The lady doth protest

Casimir Stone
March 3, 2022

Back in 2009, when I was an impressionable, angst-fueled high school freshman who did ironic things unironically, like wear pink leopard print skinny jeans and listen to Twisted Sister, I made my mom take me to see Rock of Ages on Broadway. It was not good. Hair metal, the genre honored by the play, was not good. But ‘good’ is far from the only factor in music’s cultural significance — in 2009, Billboard also named Nickelback the group of the decade. The musical’s showstopper, ‘We’re Not Going To Take It’, has recently demonstrated this, in both vigor and vomit inducing ways. 

Twisted Sister’s 1986 hit is a mind-numbing onslaught of tutorial level drum patterns and power chords, with a hook designed to be played in 30 second clips over football stadium speakers, delivered by adult men dressed like D&D kobold LARPers. Granted, that was the prevailing aesthetic of the times, and by mid-80s metrics, it’s actually a bit of a slapper. It’s also no wonder it’s taken on a second life as a politically charged protest song — its lyrics, apparently stripped from the margins of a middle schooler’s notebook, are so devoid of specificity and flavor that the song can be easily weaponized to support literally any cause.

In both 2012 and 2016, Dee Snider, the songwriter, put Paul Ryan and Donald Trump on blast for using the song in their respective campaigns. And, in 2019, Australian businessman and certified climate fucker Clive Palmer was found liable for $1.5M in damages for using the song in his nationalist political party’s media campaign. Days ago, however, this trend was reversed, when Snider publicly approved of Ukraine’s use of the song as a rallying cry against Russian invaders. With protest songs all but gagged by the modern music industry, it’s nice to see the power of familiar, melodic sounds demonstrated yet again — even if said melody is just ‘O Come, All Ye Faithful’ jammed out on an Epiphone Elitist in open tuning.

The song’s story doesn’t end there, though. In a show of the sort of appallingly poor taste you can only find on the blockchain, the very same day Snider expressed his support for Ukraine, Randi Zuckerberg — best known for possessing the world’s most famous strain of lizard DNA — tweeted out her own version of the song. A ‘rallying cry’, too, in fact. But not for the millions displaced by a dictator’s inferiority complex… God, no. For ‘the women of web3. Together we can accomplish anything. And have fun doing it! #WAGMI’. 
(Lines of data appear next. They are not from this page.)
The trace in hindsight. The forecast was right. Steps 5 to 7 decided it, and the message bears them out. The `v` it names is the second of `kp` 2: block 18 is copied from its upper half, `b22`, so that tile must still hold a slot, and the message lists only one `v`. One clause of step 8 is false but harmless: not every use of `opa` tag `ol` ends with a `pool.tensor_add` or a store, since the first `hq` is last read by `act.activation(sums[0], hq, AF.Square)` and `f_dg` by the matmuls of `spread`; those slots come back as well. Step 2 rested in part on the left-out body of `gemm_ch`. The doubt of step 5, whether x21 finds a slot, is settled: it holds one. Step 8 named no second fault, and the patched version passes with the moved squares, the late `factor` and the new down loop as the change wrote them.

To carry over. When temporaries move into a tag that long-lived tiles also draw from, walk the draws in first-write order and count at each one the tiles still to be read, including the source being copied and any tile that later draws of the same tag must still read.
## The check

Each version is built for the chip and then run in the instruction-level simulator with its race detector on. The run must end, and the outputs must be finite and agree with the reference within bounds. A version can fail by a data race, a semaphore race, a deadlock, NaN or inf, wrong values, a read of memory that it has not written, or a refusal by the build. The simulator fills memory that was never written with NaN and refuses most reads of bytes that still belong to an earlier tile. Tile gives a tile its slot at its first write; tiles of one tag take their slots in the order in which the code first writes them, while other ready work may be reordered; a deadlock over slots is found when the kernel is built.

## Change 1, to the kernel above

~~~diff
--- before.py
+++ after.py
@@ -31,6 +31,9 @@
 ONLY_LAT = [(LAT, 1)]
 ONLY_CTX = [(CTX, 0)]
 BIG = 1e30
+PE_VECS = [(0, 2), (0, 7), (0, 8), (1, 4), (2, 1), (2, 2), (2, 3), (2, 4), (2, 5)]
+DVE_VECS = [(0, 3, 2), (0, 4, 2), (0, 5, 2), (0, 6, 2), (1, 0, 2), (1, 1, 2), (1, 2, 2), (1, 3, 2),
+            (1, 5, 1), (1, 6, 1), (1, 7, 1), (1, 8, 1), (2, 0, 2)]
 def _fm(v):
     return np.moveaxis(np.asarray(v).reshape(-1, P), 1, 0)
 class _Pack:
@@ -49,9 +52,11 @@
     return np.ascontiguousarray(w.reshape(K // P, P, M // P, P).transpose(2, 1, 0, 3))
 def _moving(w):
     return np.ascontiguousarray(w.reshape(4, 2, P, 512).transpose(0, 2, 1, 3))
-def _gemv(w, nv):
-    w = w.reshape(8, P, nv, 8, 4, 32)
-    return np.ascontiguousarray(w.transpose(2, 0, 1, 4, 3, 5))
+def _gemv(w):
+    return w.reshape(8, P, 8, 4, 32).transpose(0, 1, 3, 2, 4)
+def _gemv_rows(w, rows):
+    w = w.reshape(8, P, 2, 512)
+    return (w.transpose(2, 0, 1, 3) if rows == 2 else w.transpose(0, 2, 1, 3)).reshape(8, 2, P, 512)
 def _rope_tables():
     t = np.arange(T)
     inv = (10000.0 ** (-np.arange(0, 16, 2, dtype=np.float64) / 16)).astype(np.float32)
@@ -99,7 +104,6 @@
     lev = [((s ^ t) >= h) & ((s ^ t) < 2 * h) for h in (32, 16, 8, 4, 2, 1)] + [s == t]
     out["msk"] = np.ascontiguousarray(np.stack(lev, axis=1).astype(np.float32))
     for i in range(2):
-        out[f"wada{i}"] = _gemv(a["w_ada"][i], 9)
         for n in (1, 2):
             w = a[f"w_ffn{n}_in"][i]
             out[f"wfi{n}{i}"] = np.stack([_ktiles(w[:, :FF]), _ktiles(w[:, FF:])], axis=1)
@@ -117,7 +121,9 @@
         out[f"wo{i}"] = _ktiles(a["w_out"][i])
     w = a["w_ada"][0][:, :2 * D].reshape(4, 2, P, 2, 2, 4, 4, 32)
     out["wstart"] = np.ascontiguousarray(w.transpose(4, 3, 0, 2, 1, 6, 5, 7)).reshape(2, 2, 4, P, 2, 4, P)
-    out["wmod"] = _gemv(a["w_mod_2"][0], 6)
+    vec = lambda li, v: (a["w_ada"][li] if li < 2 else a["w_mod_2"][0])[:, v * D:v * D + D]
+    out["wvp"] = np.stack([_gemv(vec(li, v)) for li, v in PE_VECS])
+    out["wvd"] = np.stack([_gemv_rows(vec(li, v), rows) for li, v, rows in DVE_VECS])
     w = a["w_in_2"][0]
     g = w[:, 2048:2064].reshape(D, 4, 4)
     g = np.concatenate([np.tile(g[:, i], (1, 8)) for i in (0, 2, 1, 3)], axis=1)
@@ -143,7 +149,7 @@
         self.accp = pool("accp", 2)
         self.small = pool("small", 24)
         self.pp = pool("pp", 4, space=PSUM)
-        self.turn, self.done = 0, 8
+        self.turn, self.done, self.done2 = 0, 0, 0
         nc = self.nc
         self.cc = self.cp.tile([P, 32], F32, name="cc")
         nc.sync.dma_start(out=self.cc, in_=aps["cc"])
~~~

The video can be viewed here, or in the original tweet, if the copyright claims kills our bootleg upload by the time we get around to sending this email out to y’all. Obviously, I, too, support women who want to find equitable economic opportunities on web3. But Randi, for fuck’s sake, this was not the way to show it. The broad slapstick comedy of the OG Twisted Sister MTV hit has been replaced by Kendall-Jenner-Pepsi-commercial level acting. And the lyrics have been rewritten to force a 3000-calorie helping of crypto acronyms and slang down our throats, culminating in the new chorus: ‘We’re all going to make it’, or, yeah, #WAGMI.
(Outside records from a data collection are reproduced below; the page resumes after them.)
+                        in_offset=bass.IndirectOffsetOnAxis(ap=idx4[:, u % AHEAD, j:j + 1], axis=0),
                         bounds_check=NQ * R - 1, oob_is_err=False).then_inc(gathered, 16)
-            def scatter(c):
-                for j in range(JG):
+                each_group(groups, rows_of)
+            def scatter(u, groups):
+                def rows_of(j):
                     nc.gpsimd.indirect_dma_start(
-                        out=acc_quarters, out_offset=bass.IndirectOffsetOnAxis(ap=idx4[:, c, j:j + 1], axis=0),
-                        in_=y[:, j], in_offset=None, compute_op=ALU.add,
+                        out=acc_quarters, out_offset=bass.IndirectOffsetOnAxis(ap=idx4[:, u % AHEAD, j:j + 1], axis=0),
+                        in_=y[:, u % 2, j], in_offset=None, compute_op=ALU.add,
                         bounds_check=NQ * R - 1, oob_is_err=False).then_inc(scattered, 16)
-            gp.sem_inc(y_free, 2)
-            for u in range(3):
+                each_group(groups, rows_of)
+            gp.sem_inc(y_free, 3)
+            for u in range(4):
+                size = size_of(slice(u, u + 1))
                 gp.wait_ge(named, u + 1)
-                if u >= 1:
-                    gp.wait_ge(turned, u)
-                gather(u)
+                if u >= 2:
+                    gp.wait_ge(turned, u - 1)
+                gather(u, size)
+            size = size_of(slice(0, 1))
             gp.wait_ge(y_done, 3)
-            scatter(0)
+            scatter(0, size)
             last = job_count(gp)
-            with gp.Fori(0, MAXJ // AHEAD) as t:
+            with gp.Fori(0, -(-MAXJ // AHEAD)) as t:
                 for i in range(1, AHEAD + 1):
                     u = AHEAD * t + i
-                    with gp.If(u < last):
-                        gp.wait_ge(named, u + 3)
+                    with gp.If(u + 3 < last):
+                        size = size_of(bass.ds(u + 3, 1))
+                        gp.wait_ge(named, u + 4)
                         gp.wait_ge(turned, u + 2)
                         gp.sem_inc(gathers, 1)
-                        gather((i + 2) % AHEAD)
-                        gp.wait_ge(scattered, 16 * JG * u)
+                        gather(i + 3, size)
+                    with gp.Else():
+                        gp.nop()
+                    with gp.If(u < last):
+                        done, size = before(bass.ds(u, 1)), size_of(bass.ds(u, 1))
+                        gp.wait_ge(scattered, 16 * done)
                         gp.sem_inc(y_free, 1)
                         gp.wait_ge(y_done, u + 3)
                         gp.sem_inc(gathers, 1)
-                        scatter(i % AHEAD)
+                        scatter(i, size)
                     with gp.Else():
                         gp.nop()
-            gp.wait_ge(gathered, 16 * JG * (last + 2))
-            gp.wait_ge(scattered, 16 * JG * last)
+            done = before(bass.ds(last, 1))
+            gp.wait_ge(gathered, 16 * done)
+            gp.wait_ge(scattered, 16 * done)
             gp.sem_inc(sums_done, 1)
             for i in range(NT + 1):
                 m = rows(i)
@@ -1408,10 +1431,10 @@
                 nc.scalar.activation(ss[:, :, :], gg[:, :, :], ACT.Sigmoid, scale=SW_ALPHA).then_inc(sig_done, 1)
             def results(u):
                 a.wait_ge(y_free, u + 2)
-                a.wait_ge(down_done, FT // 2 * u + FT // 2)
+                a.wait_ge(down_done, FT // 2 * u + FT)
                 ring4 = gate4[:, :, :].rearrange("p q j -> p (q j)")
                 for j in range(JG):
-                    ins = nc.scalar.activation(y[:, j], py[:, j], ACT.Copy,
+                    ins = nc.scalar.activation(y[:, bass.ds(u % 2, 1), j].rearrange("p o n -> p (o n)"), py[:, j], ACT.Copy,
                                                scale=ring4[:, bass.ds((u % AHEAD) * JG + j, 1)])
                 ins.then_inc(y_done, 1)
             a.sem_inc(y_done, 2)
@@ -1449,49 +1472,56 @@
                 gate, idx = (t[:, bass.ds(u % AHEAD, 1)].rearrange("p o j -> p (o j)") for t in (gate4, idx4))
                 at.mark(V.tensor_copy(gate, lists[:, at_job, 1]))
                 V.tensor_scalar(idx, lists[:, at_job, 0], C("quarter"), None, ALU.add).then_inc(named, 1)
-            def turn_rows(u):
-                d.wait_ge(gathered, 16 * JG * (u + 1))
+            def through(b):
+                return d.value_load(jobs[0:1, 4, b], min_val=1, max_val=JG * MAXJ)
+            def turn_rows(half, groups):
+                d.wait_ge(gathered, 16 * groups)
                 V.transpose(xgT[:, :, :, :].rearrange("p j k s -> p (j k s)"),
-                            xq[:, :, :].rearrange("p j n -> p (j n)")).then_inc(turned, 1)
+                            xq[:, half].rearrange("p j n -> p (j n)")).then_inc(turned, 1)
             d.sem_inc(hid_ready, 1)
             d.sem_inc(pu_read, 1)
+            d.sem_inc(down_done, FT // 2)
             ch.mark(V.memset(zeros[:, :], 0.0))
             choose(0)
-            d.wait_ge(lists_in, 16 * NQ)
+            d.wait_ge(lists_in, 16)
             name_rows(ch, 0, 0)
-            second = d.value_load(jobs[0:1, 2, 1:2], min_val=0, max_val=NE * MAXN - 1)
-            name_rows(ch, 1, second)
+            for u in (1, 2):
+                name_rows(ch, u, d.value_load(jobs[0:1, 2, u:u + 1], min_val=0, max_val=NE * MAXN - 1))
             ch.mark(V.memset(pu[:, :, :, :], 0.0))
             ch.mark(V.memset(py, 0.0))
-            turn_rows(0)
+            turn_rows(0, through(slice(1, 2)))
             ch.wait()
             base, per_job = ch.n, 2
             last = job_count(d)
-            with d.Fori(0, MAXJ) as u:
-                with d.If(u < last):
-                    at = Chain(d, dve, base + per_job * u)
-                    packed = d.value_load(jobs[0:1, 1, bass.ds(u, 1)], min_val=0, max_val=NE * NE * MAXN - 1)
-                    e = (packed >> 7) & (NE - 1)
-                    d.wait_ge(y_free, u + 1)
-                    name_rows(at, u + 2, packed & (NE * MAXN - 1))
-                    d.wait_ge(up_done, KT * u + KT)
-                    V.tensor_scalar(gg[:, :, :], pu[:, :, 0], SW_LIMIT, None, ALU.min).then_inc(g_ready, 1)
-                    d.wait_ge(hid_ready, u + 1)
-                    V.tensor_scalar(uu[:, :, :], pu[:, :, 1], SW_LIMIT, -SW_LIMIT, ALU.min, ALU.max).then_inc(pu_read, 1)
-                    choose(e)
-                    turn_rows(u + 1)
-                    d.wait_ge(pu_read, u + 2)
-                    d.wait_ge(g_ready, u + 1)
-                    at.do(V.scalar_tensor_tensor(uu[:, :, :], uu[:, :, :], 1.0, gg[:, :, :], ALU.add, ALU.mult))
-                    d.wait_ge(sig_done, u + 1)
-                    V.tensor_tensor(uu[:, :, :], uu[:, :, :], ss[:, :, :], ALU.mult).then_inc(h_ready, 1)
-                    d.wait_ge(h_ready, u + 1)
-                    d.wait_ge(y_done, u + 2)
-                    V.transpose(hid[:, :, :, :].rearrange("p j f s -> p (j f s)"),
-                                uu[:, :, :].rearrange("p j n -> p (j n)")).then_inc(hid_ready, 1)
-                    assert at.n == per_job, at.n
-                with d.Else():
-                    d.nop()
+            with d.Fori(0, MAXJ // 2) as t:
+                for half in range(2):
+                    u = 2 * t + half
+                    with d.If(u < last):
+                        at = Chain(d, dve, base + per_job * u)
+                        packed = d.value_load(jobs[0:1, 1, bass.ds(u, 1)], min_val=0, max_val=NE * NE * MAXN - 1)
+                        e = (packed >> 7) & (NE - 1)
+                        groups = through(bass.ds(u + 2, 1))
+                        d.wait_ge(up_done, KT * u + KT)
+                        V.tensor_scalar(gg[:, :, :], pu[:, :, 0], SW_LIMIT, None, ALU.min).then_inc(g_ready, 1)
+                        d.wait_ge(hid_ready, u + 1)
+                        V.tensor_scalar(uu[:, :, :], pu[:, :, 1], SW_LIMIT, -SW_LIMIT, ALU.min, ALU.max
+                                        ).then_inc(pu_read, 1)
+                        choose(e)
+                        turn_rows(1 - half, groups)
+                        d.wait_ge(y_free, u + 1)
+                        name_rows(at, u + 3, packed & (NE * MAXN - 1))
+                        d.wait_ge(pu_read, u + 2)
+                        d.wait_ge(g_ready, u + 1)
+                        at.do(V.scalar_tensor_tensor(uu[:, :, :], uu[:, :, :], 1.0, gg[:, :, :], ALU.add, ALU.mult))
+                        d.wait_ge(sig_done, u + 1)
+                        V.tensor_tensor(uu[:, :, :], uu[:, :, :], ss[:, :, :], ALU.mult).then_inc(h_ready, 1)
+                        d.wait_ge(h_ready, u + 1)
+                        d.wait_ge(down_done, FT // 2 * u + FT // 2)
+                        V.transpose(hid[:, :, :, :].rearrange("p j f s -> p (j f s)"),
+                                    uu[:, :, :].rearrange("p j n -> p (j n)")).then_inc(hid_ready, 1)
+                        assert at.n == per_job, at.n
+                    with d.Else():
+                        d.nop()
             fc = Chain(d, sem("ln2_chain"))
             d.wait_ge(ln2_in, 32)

It is, in short, bad. Not not good. Not so bad it’s good. It is bad. So bad, in fact, it gave me mild gastrointestinal distress upon the repeat viewings I’m obligated to do to bring y’all this hard-hitting news. As an apparently Ukrainian Twitter commenter put it, ‘I’m in a bunker, and this just made my day worse’. But worst of all, I soon realized #WAGMI was the ultimate repeat viewing for me. Because Randi Zuckerberg, turns out, is also a Broadway performer. The one who sang the same song in the original production of Rock of Ages I saw back in 2009.
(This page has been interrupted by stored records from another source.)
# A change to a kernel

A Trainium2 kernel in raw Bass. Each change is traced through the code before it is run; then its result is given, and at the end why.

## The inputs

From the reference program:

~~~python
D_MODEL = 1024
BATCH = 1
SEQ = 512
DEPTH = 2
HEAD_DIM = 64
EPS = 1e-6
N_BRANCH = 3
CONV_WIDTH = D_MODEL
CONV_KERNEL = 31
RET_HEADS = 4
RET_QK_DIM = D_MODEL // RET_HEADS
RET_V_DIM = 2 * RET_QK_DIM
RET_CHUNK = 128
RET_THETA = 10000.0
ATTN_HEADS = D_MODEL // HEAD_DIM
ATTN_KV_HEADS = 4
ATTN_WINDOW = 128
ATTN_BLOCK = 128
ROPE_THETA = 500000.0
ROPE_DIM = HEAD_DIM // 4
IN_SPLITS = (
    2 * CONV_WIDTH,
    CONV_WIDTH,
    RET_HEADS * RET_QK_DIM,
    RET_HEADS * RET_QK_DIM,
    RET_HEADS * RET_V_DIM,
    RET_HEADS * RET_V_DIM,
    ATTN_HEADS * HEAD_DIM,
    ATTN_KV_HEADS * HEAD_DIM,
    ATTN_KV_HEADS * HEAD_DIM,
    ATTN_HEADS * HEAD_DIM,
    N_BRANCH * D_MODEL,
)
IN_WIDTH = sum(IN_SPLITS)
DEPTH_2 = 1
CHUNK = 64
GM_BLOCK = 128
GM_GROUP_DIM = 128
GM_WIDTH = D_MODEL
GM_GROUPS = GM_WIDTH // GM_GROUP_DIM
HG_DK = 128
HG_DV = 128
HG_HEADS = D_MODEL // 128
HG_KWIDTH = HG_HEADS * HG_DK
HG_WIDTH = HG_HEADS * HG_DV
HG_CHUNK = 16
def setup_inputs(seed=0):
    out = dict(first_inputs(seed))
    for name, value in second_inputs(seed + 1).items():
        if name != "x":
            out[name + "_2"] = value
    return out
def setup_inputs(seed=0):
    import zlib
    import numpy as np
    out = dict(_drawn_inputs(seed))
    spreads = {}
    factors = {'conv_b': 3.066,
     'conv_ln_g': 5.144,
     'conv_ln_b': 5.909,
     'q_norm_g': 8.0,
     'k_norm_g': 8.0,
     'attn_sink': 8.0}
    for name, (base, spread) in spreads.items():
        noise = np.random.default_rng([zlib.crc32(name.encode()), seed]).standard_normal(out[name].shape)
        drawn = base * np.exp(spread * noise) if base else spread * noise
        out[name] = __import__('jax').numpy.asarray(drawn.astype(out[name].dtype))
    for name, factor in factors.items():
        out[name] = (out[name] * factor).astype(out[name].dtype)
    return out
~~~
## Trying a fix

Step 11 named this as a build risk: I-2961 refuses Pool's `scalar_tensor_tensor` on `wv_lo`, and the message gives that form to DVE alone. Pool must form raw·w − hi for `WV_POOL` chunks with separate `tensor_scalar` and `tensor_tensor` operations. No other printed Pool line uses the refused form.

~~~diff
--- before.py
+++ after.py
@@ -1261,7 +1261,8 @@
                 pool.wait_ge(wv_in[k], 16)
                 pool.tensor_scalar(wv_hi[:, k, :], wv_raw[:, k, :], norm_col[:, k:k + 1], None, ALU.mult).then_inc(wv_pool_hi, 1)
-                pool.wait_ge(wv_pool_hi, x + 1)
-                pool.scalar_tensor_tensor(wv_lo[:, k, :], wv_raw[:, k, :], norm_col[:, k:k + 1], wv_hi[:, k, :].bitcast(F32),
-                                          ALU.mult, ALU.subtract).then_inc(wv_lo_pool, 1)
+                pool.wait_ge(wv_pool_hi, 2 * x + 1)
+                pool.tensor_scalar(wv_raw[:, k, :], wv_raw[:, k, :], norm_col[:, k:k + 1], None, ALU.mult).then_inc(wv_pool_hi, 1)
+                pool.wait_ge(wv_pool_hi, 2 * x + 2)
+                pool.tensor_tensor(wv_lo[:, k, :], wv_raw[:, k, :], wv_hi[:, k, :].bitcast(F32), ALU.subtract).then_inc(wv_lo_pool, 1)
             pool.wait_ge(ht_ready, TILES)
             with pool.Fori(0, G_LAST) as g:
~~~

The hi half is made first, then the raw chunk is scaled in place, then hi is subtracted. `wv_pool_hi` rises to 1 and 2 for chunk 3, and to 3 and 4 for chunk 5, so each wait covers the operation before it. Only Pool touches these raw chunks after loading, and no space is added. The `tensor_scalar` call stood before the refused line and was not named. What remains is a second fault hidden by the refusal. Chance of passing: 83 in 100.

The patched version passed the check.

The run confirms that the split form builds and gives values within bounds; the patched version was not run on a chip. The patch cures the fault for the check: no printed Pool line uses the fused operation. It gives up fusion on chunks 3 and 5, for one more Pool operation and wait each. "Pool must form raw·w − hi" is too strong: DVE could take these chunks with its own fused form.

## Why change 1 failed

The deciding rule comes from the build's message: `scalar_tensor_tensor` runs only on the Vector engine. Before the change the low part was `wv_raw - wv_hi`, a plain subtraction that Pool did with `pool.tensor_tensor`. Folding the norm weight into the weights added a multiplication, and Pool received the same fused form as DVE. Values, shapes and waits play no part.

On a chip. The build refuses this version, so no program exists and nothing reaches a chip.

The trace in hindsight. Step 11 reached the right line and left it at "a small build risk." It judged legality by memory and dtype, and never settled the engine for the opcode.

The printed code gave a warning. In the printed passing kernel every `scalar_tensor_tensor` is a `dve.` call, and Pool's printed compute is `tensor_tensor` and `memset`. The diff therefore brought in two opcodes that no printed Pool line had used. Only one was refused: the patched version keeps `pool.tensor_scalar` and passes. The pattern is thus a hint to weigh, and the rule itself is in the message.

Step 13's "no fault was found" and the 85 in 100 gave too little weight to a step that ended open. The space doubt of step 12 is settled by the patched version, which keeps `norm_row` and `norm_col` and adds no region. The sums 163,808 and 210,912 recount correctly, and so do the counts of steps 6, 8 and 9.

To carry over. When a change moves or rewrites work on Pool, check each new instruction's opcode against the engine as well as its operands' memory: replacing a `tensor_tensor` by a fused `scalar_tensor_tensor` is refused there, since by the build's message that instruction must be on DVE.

I should’ve known. History repeats itself. It’s being proved out on a geopolitical scale, and in the annals of my Internet search history. More on the former in a moment, but we wanted to keep it as light as possible for as long as possible today. That’s what music’s for, after all. Bringing us together to laugh, fuck, and fight when the whole world’s trying to stop us. 

(Actually, scratch that middle one. If Twisted Sister’s on your sex playlist, you are twisted, sis, indeed.)